We have some good news: coal is dead.
If you need a white man in a suit to tell it to you, here it is from the mouth of Jim Barry of BlackRock, the world’s largest investment group with $5 trillion in assets.
Barry even directly spoke out against the Adani Carmichael coal mine which we brought up as an example of the bad Australian government pursuing a bad idea to the literal end of the earth in Part 2 of this month’s “The World at 1C.”
According to BP (yes, you read that right), global demand for coal is in decline for the second year in a row. Coal production dropped by 7.9% in China and a whopping 19% in the U.S. despite “coal man” Trump being in charge.
With coal dead, things are not looking good for oil either, with France committing to cease oil and gas exploration later this year and raise certain fuel taxes.
As electric vehicles fall in price and cities move away from cars altogether the demand for oil will fall further.
The collapse of coal has of course been hastened by another year of surging renewable energy, which contributed 40% of the total increase of world energy power generation last year.
In the UK renewable energy contributed more to the grid than fossil fuels on several days in June. This itself is nothing compared to the Netherlands, where all trains now run 100% on wind energy.
In other 100% good news, Qinghai province in China ran entirely on renewables for a week. 5.8 million people live in Qinghai.
Fewer people live on the small Greek island of Tilos, but it is no less impressive that it is poised to go 100% renewable by installing wind and solar and creating a micro-grid to shift away from a dependence on imported fossil fuel-generated electricity.
Other feel good stories came from Vietnam, which this month installed 800MW capacity of onshore wind, and Tanzania and Ghana, which installed 30MW and 48MW of solar and wind capacity respectively.
And now in some not-so-good news, the dogmatic pursuit of hydrocarbons continues with Statoil taking up BP’s licence to drill an exploratory bore in the Great Australian Bight.
European readers should not feel any sense of superiority: EU ministers are doing their best to water down energy saving legislation which would undermine the EU’s already weak pledge to the Paris Agreement. There are also a slew of unnecessary and risky gas infrastructure projects in the pipeline from Northern Ireland to Estonia.

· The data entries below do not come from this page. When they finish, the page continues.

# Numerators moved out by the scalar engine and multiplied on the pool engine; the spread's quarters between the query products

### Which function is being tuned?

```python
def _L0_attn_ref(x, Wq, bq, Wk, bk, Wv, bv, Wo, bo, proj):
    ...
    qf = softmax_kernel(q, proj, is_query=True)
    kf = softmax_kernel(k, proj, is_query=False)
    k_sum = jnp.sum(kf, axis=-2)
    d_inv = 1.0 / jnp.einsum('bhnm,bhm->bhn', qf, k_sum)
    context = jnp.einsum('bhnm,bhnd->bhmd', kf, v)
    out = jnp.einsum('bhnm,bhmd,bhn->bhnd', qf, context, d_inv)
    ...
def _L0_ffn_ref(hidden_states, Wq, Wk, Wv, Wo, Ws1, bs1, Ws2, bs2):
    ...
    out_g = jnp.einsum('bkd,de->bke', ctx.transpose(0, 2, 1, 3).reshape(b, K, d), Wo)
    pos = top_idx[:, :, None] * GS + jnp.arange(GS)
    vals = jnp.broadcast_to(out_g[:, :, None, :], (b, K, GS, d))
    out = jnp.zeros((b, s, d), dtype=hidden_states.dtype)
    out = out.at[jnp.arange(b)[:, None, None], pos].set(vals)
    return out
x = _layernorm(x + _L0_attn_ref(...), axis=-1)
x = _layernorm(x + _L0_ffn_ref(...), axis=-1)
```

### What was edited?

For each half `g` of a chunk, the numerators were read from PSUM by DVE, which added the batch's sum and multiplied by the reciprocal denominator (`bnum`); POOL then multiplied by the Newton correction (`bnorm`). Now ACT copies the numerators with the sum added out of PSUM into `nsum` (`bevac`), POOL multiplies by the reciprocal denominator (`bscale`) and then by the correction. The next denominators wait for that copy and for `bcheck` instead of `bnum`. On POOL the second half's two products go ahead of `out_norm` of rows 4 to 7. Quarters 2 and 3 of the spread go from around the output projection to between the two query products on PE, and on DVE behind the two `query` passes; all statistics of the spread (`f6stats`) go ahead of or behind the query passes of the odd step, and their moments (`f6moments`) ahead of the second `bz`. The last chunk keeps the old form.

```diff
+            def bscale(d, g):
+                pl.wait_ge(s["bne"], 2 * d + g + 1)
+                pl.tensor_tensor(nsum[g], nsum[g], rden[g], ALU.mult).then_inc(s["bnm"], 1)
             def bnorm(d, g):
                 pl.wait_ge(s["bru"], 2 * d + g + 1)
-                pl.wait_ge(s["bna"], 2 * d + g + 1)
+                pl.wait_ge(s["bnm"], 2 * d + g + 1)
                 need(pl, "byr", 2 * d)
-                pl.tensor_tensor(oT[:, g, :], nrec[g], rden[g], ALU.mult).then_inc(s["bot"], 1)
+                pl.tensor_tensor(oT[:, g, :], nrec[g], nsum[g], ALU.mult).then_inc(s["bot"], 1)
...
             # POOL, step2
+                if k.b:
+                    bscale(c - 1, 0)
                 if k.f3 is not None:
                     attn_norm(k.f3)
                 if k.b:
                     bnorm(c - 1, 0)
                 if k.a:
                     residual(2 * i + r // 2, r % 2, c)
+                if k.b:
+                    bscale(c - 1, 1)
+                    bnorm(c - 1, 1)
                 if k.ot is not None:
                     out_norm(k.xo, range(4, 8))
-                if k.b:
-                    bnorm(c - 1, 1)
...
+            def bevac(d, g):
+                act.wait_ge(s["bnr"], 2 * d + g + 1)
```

These types of bad energy projects are being protected by bad governments and propped up by bad banks to the tune of hundreds of billions of dollars. Worryingly, even multilateral banks such as the World Bank continue to subsidise fossil fuel exploration and extraction, and even the Green Climate Fund risks being polluted — as the Board meets in South Korea this month, activists have been demanding that the Fund not accredit notorious coal-pushers like the Japan International Cooperation Agency (JICA) and the Bank of Tokyo-Mitsubishi (MUFJ).

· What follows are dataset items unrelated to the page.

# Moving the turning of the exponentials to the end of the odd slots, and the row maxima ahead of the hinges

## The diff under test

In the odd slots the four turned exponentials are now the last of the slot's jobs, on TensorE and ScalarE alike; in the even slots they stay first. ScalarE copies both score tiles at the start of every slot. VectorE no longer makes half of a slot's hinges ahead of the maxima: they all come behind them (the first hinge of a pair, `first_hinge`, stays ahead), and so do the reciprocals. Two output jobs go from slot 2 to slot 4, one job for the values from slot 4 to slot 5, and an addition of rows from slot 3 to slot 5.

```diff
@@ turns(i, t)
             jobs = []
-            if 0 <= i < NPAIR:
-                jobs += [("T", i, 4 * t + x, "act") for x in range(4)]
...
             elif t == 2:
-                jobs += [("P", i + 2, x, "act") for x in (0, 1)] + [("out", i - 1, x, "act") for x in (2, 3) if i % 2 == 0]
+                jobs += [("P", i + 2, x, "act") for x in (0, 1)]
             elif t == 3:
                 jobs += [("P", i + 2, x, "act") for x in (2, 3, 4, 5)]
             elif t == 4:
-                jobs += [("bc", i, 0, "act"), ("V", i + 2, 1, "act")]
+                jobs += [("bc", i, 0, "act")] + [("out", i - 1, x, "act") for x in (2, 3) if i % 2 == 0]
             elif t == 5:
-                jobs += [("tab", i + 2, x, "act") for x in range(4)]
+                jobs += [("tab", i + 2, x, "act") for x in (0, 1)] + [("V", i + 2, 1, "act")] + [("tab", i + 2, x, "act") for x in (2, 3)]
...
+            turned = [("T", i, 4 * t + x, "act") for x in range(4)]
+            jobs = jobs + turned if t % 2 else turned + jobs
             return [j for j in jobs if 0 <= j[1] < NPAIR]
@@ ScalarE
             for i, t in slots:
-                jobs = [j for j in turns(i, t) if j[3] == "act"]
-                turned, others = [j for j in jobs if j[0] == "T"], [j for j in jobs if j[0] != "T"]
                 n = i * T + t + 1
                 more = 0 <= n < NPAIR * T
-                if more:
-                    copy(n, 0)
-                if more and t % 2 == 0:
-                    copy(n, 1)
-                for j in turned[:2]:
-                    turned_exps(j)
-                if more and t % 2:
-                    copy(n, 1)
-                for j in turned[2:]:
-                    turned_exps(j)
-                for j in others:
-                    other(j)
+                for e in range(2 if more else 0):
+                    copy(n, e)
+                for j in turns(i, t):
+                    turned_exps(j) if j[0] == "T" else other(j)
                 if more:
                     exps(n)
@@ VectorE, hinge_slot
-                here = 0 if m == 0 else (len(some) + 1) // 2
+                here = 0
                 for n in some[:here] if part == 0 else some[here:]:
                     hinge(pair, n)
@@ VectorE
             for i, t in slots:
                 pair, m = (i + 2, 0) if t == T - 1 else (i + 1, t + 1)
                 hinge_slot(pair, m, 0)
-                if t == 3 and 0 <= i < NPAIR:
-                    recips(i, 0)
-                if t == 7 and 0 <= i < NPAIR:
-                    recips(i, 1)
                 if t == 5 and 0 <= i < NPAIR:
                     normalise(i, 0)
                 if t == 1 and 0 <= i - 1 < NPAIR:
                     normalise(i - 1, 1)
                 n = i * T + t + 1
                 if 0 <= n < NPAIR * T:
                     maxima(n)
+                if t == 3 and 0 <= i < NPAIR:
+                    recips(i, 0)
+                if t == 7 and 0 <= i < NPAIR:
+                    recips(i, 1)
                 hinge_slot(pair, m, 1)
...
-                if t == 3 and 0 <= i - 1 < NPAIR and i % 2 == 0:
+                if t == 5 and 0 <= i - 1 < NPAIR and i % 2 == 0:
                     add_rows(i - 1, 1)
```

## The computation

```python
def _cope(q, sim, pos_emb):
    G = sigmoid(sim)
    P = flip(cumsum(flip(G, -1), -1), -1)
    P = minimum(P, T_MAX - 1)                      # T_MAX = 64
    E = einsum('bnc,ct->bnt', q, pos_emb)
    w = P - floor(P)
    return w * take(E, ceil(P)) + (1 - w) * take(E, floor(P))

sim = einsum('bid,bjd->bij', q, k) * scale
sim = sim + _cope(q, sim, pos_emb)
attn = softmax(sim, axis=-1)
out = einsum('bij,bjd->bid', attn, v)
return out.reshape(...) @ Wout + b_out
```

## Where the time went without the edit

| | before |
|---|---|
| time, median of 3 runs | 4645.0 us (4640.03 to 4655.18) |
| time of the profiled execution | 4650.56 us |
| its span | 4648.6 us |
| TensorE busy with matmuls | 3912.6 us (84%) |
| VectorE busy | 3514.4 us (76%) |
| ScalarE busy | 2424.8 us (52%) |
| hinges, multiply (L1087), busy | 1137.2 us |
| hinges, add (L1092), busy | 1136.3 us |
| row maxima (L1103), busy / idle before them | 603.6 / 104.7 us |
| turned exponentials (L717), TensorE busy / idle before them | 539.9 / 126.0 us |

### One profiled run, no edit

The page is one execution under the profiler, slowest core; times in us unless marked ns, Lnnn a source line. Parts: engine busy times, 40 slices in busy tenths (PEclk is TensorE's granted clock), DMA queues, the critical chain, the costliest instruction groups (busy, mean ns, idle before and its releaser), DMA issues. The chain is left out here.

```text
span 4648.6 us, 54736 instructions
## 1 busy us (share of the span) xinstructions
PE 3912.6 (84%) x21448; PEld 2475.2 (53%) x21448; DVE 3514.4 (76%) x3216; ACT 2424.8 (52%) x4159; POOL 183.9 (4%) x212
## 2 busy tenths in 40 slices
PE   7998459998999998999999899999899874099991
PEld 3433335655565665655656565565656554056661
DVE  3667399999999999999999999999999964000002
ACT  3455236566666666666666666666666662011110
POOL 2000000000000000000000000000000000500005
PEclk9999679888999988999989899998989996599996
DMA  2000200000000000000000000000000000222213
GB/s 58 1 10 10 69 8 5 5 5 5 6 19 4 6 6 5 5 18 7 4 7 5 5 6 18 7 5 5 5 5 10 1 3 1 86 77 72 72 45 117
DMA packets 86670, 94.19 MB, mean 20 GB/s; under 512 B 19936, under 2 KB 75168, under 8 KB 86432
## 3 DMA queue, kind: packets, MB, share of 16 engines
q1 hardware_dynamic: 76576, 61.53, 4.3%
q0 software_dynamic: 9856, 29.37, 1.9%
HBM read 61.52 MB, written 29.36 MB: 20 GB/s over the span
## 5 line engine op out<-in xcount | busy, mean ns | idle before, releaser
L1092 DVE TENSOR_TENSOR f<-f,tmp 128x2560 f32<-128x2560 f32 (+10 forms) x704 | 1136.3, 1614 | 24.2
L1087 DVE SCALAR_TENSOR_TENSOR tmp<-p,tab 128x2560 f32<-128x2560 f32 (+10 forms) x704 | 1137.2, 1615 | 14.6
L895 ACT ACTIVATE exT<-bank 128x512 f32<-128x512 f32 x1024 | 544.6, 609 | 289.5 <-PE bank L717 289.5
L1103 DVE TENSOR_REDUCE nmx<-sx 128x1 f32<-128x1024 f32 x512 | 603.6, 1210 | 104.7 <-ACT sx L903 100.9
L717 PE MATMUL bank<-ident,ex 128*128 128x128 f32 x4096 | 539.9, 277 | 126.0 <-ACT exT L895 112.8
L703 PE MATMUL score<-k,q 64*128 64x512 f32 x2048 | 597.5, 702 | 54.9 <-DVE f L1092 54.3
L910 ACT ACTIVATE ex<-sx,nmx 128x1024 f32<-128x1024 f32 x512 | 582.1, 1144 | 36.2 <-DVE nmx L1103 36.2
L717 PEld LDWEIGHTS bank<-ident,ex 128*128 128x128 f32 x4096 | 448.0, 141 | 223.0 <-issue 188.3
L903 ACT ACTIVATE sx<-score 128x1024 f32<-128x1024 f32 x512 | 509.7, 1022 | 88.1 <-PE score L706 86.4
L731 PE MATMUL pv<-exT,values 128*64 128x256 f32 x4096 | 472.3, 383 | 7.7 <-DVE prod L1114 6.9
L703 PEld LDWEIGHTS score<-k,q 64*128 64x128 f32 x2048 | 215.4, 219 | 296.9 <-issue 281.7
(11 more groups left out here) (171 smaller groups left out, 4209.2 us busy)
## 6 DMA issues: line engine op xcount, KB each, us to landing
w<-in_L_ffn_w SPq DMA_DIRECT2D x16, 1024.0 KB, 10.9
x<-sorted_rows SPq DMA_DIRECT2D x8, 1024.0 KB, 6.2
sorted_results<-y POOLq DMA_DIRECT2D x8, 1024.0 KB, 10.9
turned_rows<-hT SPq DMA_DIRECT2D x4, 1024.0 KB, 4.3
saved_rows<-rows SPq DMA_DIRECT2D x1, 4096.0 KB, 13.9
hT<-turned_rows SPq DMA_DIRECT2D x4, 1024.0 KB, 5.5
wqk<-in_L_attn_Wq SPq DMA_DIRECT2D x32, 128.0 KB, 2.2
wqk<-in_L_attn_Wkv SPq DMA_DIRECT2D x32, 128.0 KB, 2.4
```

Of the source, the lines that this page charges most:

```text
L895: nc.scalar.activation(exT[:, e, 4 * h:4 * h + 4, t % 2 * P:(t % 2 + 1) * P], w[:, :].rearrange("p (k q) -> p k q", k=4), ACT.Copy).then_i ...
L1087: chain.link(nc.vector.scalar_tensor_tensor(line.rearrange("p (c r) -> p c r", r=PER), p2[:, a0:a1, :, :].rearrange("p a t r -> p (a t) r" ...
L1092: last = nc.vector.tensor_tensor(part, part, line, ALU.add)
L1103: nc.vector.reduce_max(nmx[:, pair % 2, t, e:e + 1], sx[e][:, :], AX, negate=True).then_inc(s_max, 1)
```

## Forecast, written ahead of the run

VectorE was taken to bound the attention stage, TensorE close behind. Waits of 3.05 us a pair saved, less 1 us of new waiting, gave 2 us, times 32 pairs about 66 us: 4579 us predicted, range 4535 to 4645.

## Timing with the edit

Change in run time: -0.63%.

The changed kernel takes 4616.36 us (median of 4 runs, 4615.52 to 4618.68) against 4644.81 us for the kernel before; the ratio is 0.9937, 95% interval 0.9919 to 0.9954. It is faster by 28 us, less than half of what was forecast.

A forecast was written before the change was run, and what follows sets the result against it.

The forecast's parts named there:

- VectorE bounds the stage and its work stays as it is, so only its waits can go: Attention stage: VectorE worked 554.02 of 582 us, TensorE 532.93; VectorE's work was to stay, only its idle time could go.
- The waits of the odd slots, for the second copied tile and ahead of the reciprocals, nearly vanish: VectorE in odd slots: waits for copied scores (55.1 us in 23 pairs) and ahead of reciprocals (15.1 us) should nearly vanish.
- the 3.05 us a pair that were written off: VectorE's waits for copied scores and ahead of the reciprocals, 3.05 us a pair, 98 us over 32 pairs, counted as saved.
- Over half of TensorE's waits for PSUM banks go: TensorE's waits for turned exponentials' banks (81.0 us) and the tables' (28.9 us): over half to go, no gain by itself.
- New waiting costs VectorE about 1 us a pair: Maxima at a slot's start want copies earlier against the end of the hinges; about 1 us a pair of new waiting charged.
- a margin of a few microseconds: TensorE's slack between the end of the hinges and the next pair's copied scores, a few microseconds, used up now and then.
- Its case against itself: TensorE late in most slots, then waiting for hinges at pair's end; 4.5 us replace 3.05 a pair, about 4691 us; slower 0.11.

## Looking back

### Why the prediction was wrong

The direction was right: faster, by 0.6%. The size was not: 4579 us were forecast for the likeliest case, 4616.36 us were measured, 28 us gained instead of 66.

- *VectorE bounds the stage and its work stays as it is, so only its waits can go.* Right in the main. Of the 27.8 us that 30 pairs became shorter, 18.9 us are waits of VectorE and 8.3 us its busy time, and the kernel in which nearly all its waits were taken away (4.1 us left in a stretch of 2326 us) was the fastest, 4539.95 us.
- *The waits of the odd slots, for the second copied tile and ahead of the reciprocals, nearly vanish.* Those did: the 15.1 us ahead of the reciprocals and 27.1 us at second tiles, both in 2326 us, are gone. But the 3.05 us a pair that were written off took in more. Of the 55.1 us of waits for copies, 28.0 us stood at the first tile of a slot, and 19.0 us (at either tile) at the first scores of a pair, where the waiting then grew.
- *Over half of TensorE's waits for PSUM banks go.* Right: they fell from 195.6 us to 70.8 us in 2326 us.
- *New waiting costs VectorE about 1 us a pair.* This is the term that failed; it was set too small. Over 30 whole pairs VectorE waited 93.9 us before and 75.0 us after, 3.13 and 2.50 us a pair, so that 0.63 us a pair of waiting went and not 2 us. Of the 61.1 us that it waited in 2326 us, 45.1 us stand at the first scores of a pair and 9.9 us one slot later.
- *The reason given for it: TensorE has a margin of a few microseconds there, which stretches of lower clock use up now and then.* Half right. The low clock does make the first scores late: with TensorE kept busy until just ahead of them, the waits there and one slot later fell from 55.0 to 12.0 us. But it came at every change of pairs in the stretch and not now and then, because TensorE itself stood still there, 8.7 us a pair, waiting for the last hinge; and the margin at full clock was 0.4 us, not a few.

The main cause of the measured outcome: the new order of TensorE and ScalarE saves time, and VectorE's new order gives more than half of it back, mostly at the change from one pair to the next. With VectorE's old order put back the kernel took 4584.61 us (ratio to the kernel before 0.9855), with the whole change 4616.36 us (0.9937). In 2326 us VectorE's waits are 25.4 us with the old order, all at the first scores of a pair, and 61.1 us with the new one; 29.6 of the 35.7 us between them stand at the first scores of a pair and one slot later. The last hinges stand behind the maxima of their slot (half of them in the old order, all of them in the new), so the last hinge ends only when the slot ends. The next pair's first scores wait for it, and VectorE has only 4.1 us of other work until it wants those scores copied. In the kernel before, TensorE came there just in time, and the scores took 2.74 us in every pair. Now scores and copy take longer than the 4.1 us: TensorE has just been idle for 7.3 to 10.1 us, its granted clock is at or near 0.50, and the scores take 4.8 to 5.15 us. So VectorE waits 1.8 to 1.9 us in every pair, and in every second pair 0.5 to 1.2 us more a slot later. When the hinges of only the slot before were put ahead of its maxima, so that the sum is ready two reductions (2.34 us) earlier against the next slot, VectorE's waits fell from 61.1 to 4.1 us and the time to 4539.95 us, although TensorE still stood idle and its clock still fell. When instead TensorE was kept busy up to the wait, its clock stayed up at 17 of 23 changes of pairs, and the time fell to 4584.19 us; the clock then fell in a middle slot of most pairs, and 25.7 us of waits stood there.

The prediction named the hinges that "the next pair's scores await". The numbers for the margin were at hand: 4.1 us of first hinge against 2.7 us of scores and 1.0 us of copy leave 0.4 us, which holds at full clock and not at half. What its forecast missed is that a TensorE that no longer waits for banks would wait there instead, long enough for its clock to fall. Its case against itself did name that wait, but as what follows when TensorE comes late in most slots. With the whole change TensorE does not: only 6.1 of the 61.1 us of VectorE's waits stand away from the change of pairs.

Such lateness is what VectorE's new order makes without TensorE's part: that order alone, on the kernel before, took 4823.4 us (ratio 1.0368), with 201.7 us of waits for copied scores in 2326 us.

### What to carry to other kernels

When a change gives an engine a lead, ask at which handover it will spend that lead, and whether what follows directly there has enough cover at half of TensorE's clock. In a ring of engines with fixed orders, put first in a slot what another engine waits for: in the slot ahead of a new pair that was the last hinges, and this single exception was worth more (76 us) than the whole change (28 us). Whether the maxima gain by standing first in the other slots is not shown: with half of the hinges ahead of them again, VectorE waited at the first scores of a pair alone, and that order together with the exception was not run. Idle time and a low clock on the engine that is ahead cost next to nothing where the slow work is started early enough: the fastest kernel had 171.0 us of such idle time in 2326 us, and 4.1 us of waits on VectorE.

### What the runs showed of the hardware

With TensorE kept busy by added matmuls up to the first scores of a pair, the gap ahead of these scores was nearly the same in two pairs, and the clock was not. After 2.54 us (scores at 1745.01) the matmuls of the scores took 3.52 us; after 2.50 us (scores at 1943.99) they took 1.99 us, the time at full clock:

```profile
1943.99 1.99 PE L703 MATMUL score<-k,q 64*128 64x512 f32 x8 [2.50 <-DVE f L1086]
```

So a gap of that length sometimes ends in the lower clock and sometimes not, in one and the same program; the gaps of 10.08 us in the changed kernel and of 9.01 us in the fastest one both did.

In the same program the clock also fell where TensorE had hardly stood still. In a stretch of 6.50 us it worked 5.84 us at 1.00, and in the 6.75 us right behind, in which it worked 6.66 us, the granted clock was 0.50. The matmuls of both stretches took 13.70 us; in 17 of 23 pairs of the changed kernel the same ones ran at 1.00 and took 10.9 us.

Given the persistent political support for and vested interests in the carbon economy, it is clear that market changes and tech developments alone will not wash away the oil stains we have left behind.
Rather, much more drastic steps are needed to transform the energy system, and the world, to be fairer, cleaner, and more equitable. Yes, fossil fuels might soon be replaced but some of the supposed solutions are actually more socially and ecologically damaging: mega-hydro and biofuels are killing the Amazon, for example.
The failure to accept that the era of fossil fuels is over will really hurt workers in those industries. But the details of the new energy system are still up for debate.
Under the current system, the energy sector is the biggest contributor to climate change yet 1 billion people lack electricity. Clearly, there is a problem not only with the energy source but with the way both electrical and political power are distributed.
Which is why it is sometimes disappointing to read, as we did this month, about renewable energy revolutions which merely replace coal with wind and so on, rather than build alternate approaches to ownership and management.
New research shows that many cities around are doing just this by turning their back on privatization of all public services and reclaiming them for the public good.
In Germany the similar idea of Energiewende, or “energy transformation” has gained much traction in recent years. Though not without challenges, as this new paper notes, it gives hope and “to give hope is more radical than to despair convincingly.”